L'Étrange Couleur des Larmes de ton Corps

Un hommage très personnalisé au Giallo, un film sensoriel, mais hermétique.

Le film raconte l’histoire d’un type qui cherche sa femme disparue mystérieusement. Cet homme, et ceux qu’il rencontre, tous habitent dans une baraque immense, qui cache autant de choses que tous ces personnages au fond de leurs subconscients…

Il faut reconnaître. L’Étrange Couleur des Larmes de ton Corps à un coté :
film destiné aux spécialistes du Giallo, aux étudiants en cinéma.

Mais comme dit mon pote Thierry : "Ouais c’est un Giallo, mais les réals, ils ont leur univers…"

Du coup, je me suis dit que ça pouvait être interessant d’y réfléchir un peu :
Le film est certes rempli de symboles et de références aux auteurs, compositeurs et techniciens ayant participé aux plus grands chefs d’oeuvre du genre précité… Mais c‘est aussi l’oeuvre de deux réalisateurs cinéphiles qui, consciemment ou non, ont parsemé leur films de différentes inspirations cinématographiques, tout en donnant une vision très personnelle, du Giallo qu’ils souhaiteraient eux, voir au cinéma.

Moi, je ne suis vraiment pas Giallophile.
C’est donc d’un œil naïf et inculte que j’appréhende le film.

Le film d’Hélène Cattet et Bruno Forzani provoque très vite une certaine transe. "l’enquête", se transforme assez vite en analyse par le héros d’abord, puis par le spectateur, de l’ensemble des personnages du film ; leurs souvenirs, fantasmes et cauchemars.
Différencier la réalité et de l’imaginaire devient difficile et stimulant à la fois. Les visions deviennent de plus en plus abstraites, et restituent pèle-mêle plusieurs indices sur la psychologie, non pas d’un seul protagoniste, mais d’un ensemble de personnages constituant un seul et unique cerveau labyrinthique.
Cela m’a fait penser à l’univers de feu Satoshi Kon - référence confirmée par les réalisateurs. Notamment Paprika, ou un personnage explore la psyche d’un espèce d’inconscient collectif à la recherche d’un coupable, et ou plusieurs niveaux de lectures sont visibles. Visuel, culturel / métaphorique, psychologique.

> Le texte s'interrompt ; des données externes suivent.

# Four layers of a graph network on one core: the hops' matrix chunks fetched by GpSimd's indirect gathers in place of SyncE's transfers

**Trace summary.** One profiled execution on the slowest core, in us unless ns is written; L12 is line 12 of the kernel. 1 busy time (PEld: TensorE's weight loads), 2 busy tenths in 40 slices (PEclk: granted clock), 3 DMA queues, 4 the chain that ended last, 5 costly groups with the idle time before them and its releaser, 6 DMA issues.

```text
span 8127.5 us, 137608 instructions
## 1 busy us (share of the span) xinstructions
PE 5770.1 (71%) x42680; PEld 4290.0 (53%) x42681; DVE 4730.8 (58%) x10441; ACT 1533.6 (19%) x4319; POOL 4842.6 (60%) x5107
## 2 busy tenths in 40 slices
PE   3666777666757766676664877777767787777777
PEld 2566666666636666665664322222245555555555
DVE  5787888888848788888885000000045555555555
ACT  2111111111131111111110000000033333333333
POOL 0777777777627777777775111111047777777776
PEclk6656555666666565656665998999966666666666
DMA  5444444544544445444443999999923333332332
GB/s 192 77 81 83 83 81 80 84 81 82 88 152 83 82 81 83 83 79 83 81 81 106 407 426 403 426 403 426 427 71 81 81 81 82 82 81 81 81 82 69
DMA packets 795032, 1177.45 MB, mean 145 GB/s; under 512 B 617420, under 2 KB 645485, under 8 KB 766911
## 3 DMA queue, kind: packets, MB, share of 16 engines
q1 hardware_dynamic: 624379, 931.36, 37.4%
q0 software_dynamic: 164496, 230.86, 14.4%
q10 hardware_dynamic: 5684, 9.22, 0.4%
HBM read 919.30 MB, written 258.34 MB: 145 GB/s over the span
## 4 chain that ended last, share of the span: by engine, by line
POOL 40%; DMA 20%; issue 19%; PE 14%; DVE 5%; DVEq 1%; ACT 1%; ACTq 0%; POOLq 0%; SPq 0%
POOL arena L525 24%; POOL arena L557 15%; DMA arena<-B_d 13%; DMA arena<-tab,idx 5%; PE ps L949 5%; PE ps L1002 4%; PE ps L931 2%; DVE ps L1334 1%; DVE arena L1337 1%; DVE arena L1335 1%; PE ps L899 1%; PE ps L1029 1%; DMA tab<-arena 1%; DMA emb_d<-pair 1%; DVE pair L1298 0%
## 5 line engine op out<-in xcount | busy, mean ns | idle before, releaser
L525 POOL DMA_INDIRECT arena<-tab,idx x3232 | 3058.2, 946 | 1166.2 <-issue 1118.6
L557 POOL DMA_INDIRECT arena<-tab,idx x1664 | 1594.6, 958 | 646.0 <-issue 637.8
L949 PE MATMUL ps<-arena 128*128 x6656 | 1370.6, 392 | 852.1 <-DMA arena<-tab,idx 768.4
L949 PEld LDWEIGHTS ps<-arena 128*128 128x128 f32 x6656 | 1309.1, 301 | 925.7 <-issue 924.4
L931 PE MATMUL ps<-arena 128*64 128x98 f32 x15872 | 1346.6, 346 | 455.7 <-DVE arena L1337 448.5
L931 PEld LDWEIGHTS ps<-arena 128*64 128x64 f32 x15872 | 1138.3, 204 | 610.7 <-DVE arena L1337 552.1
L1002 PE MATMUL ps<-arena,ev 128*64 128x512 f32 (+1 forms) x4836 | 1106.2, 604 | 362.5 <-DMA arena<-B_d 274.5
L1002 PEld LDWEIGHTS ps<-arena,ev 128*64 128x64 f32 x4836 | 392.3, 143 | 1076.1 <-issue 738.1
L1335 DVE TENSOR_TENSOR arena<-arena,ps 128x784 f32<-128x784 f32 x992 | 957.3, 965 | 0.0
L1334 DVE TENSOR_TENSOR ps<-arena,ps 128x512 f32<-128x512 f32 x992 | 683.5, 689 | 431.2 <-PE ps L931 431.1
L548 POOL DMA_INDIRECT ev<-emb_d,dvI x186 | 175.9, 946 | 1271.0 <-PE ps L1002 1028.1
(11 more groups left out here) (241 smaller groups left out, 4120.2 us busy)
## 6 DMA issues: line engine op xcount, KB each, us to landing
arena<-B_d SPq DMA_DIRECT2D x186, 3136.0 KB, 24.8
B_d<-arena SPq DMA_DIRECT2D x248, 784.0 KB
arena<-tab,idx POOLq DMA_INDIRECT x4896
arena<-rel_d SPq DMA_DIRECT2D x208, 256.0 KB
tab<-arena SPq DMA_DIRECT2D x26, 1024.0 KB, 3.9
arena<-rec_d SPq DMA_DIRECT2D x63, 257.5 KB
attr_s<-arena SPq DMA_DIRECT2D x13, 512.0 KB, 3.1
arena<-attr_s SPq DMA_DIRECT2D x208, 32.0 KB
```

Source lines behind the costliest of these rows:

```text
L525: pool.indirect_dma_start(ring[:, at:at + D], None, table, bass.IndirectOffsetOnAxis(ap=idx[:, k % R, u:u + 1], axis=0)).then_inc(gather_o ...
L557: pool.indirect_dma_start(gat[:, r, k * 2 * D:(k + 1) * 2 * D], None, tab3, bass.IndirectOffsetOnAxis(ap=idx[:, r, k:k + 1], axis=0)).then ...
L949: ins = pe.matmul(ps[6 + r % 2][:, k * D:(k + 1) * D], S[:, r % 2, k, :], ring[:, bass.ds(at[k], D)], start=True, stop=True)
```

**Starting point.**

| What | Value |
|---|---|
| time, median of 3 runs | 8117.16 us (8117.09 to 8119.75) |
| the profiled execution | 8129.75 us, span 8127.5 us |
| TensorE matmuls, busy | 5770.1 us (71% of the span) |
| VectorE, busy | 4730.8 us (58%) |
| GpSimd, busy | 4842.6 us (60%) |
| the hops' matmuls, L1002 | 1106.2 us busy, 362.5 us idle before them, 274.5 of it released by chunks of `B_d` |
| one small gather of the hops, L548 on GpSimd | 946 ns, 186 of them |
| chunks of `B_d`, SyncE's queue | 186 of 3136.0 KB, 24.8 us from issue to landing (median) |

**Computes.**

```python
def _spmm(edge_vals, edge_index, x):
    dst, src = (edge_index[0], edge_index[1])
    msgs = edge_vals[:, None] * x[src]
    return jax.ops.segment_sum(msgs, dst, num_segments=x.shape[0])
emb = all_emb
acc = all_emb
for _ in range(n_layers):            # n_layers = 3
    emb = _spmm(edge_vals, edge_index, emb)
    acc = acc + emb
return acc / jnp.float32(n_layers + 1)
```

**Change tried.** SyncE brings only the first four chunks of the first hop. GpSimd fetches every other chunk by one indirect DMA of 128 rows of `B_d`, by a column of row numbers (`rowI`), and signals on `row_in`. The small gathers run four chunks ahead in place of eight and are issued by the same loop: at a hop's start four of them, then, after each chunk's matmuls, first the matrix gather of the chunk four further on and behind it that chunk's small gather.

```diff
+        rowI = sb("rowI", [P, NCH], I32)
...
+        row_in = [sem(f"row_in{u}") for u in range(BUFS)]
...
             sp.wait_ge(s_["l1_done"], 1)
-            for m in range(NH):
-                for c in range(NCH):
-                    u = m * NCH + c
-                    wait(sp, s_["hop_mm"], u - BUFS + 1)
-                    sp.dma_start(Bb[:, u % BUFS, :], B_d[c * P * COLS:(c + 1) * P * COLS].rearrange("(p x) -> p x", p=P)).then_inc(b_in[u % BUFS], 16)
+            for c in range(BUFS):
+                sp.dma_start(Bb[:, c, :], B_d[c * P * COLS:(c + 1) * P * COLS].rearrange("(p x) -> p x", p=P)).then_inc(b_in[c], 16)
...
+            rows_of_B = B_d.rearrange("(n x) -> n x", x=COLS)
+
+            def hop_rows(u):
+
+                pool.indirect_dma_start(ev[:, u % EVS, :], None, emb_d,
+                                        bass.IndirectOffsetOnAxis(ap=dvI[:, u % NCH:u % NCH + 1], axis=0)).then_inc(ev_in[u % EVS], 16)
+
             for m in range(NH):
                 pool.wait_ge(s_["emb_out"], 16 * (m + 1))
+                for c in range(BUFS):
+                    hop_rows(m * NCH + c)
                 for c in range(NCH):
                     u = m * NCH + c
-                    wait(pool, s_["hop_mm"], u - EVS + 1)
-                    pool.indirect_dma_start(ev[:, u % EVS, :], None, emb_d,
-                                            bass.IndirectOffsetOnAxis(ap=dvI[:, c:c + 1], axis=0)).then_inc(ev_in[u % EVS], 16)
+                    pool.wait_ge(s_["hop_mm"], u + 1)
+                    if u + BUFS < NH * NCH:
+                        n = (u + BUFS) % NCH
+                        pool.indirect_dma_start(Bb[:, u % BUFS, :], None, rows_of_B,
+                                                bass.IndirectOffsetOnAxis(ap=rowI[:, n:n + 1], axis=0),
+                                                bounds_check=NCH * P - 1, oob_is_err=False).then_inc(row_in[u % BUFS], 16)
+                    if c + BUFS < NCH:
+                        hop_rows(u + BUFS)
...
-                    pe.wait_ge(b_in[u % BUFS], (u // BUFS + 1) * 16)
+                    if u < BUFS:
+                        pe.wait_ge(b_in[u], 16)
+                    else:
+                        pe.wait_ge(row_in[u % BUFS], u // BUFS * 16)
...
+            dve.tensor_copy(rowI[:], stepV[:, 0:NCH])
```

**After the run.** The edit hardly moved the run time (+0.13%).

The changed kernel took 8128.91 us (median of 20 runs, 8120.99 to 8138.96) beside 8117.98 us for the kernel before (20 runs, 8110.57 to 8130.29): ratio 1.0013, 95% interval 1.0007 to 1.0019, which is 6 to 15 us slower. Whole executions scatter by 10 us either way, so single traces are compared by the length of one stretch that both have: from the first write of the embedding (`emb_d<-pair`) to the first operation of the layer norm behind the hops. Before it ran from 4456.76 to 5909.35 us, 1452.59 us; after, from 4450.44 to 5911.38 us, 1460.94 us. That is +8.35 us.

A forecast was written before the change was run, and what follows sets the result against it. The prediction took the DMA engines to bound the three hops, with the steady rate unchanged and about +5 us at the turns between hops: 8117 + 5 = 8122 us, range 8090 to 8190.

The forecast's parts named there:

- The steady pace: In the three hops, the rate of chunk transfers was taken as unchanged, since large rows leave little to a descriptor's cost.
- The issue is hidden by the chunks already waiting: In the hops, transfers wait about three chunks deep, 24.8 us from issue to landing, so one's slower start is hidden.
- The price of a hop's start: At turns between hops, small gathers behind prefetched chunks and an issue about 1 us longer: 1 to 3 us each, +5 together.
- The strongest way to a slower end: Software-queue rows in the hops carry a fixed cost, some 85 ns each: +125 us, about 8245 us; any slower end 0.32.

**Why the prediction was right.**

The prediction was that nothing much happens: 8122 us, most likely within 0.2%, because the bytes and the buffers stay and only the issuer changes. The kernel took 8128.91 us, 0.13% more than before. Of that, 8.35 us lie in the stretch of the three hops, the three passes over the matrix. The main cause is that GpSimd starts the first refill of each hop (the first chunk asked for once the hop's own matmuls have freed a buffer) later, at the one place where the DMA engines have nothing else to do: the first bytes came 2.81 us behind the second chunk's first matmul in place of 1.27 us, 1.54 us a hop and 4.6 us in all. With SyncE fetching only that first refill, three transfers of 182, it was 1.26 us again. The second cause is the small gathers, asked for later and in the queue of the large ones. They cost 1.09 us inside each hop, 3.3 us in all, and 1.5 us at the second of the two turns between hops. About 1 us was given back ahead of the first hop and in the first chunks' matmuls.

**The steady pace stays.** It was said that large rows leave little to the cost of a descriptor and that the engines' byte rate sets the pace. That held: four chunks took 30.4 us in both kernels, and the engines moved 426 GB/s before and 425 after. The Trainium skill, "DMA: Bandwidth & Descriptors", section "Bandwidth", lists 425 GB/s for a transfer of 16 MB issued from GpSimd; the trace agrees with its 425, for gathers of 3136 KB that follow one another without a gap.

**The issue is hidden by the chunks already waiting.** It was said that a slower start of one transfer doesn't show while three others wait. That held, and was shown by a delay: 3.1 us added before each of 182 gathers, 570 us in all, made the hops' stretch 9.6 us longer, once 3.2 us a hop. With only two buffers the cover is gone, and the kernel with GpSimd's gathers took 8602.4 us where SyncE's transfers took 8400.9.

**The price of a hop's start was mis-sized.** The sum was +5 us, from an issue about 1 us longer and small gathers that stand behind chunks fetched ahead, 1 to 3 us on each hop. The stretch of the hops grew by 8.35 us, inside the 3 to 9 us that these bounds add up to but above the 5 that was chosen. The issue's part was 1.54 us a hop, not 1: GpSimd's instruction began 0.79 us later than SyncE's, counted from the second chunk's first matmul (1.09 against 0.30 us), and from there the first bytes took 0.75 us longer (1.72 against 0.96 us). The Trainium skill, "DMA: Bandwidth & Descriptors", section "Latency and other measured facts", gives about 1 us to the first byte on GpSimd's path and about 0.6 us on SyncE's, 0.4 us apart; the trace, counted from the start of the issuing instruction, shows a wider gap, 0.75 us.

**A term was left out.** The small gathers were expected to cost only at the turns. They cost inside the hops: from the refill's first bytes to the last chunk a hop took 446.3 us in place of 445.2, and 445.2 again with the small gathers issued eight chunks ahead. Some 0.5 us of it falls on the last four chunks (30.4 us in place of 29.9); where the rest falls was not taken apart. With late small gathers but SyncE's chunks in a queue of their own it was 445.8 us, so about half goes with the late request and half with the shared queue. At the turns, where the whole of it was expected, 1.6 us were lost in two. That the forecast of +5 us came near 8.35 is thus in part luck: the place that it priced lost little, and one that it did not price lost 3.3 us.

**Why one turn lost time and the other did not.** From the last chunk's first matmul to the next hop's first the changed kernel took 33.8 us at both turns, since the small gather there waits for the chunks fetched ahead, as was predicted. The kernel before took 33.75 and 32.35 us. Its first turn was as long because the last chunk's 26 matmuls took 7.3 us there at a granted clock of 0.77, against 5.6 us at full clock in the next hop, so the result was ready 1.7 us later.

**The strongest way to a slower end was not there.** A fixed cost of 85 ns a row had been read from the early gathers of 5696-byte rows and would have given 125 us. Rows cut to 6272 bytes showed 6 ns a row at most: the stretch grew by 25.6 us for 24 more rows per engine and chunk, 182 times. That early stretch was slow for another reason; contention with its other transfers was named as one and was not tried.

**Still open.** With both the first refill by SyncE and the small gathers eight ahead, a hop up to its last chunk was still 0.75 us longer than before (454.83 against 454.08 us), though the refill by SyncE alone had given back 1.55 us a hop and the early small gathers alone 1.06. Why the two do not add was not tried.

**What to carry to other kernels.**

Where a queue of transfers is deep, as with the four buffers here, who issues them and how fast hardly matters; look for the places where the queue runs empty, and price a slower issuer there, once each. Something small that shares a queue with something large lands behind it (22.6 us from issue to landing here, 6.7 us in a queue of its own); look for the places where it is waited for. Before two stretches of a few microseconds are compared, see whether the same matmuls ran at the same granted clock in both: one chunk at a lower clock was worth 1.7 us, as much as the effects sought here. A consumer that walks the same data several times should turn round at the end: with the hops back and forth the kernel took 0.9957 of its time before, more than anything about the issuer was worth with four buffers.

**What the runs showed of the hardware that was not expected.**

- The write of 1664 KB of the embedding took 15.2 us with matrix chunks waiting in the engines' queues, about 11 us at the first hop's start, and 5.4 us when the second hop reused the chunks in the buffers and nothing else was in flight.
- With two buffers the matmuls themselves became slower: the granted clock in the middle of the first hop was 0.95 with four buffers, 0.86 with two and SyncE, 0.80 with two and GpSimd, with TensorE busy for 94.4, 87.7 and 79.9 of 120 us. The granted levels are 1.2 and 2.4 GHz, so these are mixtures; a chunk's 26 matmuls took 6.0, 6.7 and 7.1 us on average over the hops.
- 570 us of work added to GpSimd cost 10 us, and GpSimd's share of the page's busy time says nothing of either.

Trois aspects du film m’ont particulièrement impressionné:

Même si l’on n’y comprend rien à cette histoire, l’aspect scénaristique a été peaufiné de manière à pouvoir reconstituer un puzzle mental, tout au long du film. Ainsi, progressivement plusieurs éléments de psychologie se dévoilent, du fantasme sexuel au désir de mort, aux traumas de l’enfance. Certains évidents, d’autres qu’il faut chercher dans la répétition, lorsqu’un nouvel élément se rajoute à une scène déjà vue, mais reformulée.

Le travail visuel est je pense, conforme à l’univers du Giallo. Ne connaissant que les plus célèbres Argento, et Amer dans ce domaine, je ne m’étendrai pas.
Ce que je vois, c’est qu’il se renouvelle et s’étoffe. Malgré la répétition dont je parlais plus haut, il n’y a pas d’ennui, car visuellement, les réalisateurs ont cherché à renouveler les sensations fournies par l’image. De très nombreux effets sont donc utilisés, comme par exemple utiliser le noir et blanc associée à un effet roman photo, pour illustrer les fantasmes.

Le dernier élément est la partie sonore. Celle-ci, loin d’être accessoire, est intégrée de manière systématiquement saturée, et décuple l’impact visuel de chaque évènement, action, découverte.
Certains sons, que j’appellerai " quotidiens", immergent le spectateur, nous enveloppent. Inhalations/expirations, bruits de pas, simple frottements… D’autres maintiennent constamment l’ambiance, comme ce bruit de fond qui s’apparenterait à la respiration de cette maison cerveau. Puis il y à ces sons durs et agressifs illustrant toute violence, qu’elle soit physique ou psychologique. L’association de tous ces bruitages est fantastique. Elle donne cette atmosphère unique au film.

Tout de même, pour qui ne connaît pas les différents codes du genre, comme moi, dur dur de comprendre le film, d’adhérer pleinement à cet univers multi-strates.
L’Étrange Couleur des Larmes de ton Corps est donc un film hermétique.
Cependant, ce n’est pas uniquement un défaut. Cela indique aussi le niveau d’intégrité d’une démarche d’auteurs qui ont mis énormément d’eux mêmes dans leur film, quitte à le rendre inaccessible et anti-commercial.